(Stored entries)
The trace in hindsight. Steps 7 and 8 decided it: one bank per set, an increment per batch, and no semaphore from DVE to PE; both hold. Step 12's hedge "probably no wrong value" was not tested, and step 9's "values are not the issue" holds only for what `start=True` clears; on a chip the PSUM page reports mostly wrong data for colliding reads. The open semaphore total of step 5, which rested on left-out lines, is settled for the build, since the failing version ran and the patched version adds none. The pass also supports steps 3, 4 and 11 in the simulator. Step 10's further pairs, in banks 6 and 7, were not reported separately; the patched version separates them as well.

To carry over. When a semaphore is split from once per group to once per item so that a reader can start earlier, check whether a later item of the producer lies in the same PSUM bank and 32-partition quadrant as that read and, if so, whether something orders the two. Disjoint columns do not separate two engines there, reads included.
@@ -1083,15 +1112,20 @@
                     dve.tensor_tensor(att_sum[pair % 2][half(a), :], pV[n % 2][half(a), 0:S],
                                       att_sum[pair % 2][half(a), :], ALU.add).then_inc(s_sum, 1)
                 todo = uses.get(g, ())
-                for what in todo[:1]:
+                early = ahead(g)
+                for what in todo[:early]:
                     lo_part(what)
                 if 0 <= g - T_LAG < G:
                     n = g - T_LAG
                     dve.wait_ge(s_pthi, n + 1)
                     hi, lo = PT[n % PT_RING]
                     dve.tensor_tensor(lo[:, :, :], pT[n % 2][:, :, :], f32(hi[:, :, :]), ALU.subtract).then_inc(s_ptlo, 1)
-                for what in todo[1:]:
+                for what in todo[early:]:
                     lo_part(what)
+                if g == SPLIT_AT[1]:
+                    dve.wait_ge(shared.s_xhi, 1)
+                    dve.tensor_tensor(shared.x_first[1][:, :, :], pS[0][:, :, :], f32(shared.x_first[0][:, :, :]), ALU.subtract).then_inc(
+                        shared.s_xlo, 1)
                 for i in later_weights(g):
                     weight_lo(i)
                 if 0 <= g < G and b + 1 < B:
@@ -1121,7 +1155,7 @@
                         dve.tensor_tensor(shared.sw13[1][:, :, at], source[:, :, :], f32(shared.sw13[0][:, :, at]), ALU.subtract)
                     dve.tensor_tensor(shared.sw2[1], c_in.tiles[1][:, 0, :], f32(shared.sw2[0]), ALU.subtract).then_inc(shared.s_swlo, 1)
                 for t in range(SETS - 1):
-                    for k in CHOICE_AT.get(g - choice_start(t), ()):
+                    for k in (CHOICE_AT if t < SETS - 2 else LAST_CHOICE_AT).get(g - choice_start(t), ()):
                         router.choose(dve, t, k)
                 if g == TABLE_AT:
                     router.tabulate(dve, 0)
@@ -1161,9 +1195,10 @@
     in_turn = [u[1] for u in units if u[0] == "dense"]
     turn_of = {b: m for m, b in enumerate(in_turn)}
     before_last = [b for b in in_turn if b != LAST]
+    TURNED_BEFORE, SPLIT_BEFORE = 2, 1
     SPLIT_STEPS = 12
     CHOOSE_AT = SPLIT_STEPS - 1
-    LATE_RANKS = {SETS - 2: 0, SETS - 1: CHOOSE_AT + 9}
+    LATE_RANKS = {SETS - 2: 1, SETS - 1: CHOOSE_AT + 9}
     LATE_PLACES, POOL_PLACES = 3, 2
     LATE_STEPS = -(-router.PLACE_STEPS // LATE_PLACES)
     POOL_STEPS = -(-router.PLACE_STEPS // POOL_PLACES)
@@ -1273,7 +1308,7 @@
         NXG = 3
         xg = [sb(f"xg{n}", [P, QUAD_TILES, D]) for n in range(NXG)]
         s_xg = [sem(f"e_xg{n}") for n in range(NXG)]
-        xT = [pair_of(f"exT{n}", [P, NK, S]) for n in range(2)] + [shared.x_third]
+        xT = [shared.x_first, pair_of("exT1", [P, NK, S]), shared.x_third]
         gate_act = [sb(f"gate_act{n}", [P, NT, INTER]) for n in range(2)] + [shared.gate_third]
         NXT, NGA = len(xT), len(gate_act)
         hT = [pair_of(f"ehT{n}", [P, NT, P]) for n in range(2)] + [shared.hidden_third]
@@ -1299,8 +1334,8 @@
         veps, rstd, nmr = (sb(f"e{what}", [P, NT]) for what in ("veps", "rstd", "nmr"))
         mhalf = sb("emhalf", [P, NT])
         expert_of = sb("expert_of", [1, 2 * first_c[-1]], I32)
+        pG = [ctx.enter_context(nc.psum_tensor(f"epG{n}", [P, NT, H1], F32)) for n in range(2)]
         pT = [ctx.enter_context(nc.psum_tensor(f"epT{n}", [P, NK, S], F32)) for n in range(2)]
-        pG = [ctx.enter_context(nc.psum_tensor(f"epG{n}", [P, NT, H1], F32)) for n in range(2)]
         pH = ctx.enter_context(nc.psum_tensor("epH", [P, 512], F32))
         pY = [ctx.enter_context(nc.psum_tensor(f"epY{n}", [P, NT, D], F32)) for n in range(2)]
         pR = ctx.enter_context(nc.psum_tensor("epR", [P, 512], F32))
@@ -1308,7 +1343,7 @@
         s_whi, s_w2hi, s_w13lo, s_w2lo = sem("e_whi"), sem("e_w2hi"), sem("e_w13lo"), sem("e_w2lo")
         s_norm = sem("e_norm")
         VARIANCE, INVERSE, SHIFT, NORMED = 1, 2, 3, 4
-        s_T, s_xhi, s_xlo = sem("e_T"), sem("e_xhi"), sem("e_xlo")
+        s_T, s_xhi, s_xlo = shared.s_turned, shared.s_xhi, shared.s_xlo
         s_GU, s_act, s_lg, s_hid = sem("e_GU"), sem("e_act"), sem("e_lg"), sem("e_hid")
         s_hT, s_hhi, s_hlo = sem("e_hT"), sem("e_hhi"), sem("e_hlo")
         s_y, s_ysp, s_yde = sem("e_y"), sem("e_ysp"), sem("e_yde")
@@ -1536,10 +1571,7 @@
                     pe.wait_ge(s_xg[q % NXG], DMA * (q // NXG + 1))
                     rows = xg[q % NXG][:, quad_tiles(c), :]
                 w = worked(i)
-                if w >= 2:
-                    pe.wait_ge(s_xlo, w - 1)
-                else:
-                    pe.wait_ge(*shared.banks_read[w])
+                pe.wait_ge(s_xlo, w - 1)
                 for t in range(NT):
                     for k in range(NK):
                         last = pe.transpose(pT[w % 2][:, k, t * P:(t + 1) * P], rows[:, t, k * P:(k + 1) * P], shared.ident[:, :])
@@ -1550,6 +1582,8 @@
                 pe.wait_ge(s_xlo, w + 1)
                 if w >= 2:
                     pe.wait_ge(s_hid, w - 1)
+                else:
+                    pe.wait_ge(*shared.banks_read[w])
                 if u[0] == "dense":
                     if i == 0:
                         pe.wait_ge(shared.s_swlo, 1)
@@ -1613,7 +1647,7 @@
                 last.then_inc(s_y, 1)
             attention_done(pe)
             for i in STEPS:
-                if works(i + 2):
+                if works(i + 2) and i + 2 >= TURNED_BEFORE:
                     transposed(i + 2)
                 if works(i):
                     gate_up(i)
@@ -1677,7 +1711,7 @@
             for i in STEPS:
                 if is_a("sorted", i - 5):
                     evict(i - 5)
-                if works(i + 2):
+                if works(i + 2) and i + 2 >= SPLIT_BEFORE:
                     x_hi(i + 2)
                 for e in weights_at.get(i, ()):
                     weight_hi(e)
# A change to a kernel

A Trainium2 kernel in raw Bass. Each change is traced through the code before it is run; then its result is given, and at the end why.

Required work: Nothing but a number, please, for how many lines of the data hold "works".

Response: 5